Basis for the intersection of two spans

1. Aug 18, 2004

Try hard

Let S and T be two spans of vectors, what's the general method to find a basis for the intersection of S and T (SnT)? Thanks

2. Aug 19, 2004

Muzza

My thoughts:

Suppose, without loss of generality, that the vectors that span S and T are linearly independant (otherwise, we may remove the dependant vectors without changing the span). (I'm also assuming that the vectors come from the same vector space). Let S = Span{s_1, ..., s_n} and T = Span{t_1, ..., t_m}.

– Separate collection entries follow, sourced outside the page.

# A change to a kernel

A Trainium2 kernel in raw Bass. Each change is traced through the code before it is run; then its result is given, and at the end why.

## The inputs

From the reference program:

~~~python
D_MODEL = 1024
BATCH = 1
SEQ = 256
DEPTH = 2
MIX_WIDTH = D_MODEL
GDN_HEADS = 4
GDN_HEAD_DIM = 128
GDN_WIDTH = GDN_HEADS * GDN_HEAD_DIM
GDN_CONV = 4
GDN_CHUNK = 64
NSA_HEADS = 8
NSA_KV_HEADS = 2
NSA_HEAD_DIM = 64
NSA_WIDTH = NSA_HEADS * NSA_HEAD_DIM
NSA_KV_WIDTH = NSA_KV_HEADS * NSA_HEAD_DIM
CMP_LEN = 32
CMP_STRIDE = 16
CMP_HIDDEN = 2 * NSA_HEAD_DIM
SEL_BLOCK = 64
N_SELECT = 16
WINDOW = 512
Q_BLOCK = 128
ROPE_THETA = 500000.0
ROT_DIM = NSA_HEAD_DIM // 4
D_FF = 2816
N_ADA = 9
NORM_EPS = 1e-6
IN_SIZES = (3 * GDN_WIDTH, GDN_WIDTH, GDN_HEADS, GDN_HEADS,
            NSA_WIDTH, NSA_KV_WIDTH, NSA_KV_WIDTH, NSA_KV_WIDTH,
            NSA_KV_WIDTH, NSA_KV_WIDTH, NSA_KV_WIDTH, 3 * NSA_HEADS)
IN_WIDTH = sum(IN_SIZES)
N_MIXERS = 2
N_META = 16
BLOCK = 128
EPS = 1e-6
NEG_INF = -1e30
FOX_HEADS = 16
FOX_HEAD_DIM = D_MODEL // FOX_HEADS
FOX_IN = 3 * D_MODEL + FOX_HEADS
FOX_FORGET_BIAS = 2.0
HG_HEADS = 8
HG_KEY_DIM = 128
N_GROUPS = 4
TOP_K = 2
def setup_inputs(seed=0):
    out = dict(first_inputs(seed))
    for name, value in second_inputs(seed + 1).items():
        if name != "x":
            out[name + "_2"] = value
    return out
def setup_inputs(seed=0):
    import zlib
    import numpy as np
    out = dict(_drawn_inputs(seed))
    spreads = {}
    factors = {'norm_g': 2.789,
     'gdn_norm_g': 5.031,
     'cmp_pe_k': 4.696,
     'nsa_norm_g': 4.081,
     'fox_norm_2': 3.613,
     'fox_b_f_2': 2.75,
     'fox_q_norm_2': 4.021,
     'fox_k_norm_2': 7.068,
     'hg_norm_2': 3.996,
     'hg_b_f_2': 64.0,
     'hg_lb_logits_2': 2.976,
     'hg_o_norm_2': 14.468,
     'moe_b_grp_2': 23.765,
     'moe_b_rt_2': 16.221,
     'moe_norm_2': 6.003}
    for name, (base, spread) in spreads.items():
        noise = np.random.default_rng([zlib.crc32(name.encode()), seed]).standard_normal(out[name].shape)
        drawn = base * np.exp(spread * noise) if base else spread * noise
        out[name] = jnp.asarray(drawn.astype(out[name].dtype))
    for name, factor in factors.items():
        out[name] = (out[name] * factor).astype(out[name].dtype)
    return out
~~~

The intersection of S and T = {x; x = s_1a_1 + ... + s_na_n and x = t_1b_1 + ... t_mb_m, for some scalars a_1, ..., a_n, etc} = {the set of all solutions in a_1, etc to s_1a_1 + ... + s_na_n = t_1b_1 + ... t_mb_m}. Thus, finding a basis for the intersection is equivalent to finding a basis for the solution space of that particular equation. While I don't know how to proceed in the general case, it should be pretty easy for R^n, say. An example in R^3:

S = Span{ [1,1,1], [3,0,2] }
T = Span{ [0,2,1], [5,1,0] }

We're looking for a basis for the solution space to this equation:

a[1,1,1] + b[3,0,2] - c[0,2,1] - d[5,1,0] = [0,0,0]

<=>

[a + 3b + 5d, a - 2c + d, a + 2b - c] = [0,0,0]

<=>

{ a + 3b + 5d = 0
{ a - 2c - d = 0
{ a + 2b - c = 0

<=>

{ a = -17t
{ b = 4t
{ c = -9t
{ d = t, t is any scalar.

I.e. any vector in the intersection can be written on the form a[1,1,1] + b[3,0,2] = -17t[1,1,1] + 4t[3,0,2] = t[5,-17,-9], so { [5, -17, -9] } is a basis for the intersection.

Last edited: Aug 19, 2004
3. Sep 23, 2004

mathwonk

i.e. write equations for both spaces then find a basis of the simultaneous solutions of all the equations.

e.g. if V1,...,Vn is a basis for one space, and if W1,...,Wm is a basis for the second space, first find a basis X1,...,Xr for the space of vectors perpendicular to all the V's.

Then find a basis Y1,...Ys for the vectors perpendicular to all the W's.

Then finally find a basis for all the vectors perpendicular to all the X's and Y's.